Monday, September 7, 2009

A Different Kind of Labor


This Labor Day weekend, Mum & I watched The Business of Being Born, Ricki Lake's documentary on birthing in America. I feel so fortunate to have grown up with a midwife mother. Through the years, there was a steady stream of pregnant mothers getting my mother's wise counsel. Mum was licensed in VA, so on occasion, mothers from WV crossed the state line so that they could deliver in our home. If we were lucky to be there, we were invited to attend the birth. Birth was a relatively calm, quiet, natural event. "Babies come when they're ready," Mum says. "It's when you interfere with nature, that you have problems."

30% of births in the U.S. are C-sections; more in certain hospitals. Often they are performed based on convenience; convenience to doctors, mothers, husbands. A C-section is MAJOR SURGERY! And it has become so routine that it is considered normal.

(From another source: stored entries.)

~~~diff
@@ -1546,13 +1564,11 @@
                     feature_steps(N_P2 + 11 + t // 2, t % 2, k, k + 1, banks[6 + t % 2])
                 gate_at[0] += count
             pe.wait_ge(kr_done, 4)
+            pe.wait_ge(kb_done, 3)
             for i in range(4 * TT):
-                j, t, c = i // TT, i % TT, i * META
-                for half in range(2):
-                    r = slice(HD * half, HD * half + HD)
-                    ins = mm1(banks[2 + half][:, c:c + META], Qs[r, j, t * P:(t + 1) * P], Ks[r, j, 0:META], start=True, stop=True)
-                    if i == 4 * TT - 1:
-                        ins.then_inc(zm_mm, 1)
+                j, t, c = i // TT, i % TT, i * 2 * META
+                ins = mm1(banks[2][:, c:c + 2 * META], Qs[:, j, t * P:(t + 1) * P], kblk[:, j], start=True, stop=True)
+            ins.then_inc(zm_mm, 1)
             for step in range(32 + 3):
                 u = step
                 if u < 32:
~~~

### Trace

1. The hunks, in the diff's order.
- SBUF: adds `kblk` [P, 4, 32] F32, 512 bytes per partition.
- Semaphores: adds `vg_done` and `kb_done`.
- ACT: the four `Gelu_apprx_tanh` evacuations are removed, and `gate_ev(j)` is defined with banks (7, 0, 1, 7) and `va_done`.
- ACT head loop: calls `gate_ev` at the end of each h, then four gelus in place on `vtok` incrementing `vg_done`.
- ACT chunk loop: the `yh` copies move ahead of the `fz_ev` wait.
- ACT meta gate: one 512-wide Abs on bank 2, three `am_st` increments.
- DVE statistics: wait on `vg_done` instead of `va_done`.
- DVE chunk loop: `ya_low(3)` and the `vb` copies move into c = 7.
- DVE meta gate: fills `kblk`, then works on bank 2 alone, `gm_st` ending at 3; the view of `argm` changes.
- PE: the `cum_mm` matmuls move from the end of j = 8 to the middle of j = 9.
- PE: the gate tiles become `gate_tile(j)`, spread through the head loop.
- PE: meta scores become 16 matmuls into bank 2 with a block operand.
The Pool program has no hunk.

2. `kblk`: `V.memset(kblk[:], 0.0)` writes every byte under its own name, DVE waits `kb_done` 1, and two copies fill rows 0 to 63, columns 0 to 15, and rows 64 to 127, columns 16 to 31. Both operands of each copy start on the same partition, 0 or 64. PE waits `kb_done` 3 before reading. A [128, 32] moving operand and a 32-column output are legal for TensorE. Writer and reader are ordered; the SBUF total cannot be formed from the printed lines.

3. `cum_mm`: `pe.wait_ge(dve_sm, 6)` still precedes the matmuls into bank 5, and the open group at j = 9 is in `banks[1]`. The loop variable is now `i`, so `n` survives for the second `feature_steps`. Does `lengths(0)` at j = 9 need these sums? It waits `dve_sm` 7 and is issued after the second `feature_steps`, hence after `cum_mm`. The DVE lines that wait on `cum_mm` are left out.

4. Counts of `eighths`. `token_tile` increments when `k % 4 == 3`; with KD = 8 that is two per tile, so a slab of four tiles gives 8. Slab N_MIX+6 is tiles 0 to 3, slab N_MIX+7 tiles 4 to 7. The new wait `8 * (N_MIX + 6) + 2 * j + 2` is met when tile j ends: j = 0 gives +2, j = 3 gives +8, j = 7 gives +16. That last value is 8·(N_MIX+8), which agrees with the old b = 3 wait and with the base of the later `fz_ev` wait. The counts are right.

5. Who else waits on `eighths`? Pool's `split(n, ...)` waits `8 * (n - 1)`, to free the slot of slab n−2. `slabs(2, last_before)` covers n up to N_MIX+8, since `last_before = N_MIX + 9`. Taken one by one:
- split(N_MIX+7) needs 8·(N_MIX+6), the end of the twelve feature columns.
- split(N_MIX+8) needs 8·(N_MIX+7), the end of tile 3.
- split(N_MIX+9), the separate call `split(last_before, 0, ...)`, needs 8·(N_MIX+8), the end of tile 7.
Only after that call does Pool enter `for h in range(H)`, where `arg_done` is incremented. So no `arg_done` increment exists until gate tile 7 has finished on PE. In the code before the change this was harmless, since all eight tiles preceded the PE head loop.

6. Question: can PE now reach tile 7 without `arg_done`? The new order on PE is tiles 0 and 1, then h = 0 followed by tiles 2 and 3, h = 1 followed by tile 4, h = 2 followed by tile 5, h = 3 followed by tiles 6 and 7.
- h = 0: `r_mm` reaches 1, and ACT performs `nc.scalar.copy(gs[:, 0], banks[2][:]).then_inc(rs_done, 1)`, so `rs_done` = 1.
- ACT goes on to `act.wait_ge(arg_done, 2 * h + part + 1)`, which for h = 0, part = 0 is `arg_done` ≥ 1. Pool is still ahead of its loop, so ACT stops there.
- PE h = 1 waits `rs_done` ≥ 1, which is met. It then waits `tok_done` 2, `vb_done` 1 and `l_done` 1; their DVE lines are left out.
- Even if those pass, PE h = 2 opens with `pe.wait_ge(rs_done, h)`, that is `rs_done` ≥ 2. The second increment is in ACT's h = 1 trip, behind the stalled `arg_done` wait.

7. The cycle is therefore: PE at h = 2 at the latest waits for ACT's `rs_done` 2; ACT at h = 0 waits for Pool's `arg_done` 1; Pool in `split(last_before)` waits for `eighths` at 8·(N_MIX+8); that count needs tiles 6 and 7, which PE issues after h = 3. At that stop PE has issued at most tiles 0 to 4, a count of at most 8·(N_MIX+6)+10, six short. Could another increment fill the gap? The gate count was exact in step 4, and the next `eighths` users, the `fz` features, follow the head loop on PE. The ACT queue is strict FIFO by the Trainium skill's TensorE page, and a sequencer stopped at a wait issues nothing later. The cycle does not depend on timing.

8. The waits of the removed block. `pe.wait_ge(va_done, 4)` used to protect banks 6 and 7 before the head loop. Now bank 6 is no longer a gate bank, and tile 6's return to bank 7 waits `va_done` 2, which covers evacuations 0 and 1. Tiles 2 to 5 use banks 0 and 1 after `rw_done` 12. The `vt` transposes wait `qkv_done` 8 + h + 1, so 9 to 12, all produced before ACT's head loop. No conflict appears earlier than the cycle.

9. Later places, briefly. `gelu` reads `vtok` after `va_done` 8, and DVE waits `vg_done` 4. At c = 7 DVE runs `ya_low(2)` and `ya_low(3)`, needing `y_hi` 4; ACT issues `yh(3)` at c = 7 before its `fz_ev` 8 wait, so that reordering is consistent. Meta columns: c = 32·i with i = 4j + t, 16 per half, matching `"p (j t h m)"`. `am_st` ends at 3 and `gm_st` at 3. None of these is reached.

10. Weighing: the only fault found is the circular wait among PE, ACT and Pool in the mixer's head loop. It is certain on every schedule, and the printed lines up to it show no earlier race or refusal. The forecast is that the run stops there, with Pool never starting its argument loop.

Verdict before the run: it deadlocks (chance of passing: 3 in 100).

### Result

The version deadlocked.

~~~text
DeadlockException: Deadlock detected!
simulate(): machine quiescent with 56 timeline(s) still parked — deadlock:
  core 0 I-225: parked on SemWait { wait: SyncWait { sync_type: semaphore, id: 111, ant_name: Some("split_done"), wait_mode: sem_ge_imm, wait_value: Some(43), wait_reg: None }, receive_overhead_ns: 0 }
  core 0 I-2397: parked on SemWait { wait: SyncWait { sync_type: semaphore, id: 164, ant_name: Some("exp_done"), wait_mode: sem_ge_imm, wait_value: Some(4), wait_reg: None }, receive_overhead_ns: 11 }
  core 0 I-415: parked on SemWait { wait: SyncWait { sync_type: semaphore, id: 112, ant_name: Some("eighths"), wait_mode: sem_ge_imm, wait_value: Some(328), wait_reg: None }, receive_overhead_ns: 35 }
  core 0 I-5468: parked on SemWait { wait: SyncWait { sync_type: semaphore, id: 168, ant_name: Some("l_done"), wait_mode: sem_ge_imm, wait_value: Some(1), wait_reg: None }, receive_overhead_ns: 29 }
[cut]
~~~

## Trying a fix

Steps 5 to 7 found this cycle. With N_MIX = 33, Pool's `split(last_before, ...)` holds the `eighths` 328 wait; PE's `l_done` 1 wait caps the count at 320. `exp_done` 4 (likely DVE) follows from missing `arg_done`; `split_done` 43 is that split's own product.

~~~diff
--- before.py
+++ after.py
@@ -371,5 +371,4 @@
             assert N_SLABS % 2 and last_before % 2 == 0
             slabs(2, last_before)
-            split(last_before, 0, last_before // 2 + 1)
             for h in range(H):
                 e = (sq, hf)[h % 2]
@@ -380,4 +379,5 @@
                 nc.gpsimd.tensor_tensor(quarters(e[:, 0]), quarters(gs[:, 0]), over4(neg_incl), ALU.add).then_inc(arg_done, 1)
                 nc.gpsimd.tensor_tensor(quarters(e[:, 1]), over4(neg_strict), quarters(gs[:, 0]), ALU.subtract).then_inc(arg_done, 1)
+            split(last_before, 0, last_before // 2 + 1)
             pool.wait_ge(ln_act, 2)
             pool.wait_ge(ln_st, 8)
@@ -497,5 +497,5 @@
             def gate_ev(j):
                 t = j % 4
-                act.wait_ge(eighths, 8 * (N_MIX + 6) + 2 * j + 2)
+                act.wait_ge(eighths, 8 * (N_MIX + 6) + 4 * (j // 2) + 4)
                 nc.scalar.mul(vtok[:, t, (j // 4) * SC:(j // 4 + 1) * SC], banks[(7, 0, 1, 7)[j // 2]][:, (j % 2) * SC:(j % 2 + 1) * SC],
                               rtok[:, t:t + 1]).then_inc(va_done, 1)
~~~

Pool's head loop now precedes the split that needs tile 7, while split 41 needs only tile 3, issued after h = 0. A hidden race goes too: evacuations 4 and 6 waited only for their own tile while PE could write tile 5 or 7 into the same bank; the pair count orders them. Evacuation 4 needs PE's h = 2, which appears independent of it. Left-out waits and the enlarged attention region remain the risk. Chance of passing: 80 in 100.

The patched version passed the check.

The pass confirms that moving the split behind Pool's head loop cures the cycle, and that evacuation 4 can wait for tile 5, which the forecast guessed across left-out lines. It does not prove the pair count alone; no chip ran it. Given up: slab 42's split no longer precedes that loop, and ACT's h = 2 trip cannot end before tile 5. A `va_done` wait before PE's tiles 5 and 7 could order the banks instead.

There's a wonderful hormonal cocktail of oxcytocin, etc. that mother & baby receive thru the birthing process. These biochemicals create bonding. That final push when baby enters the outside world is the euphoria that erases the labor part of labor. Does this happen with a C-section? I do know that C-sections prevent all the dermatones from getting stimulated as they do in a regular delivery. So this is what I'm wondering: How does this affect the mother-child bonding? How does it affect the neurological development of the child? Could C-sections be connected to the rise in learning disabilities? The more you interfere with nature, the more problems you have. Something to get curious about on this Labor Day.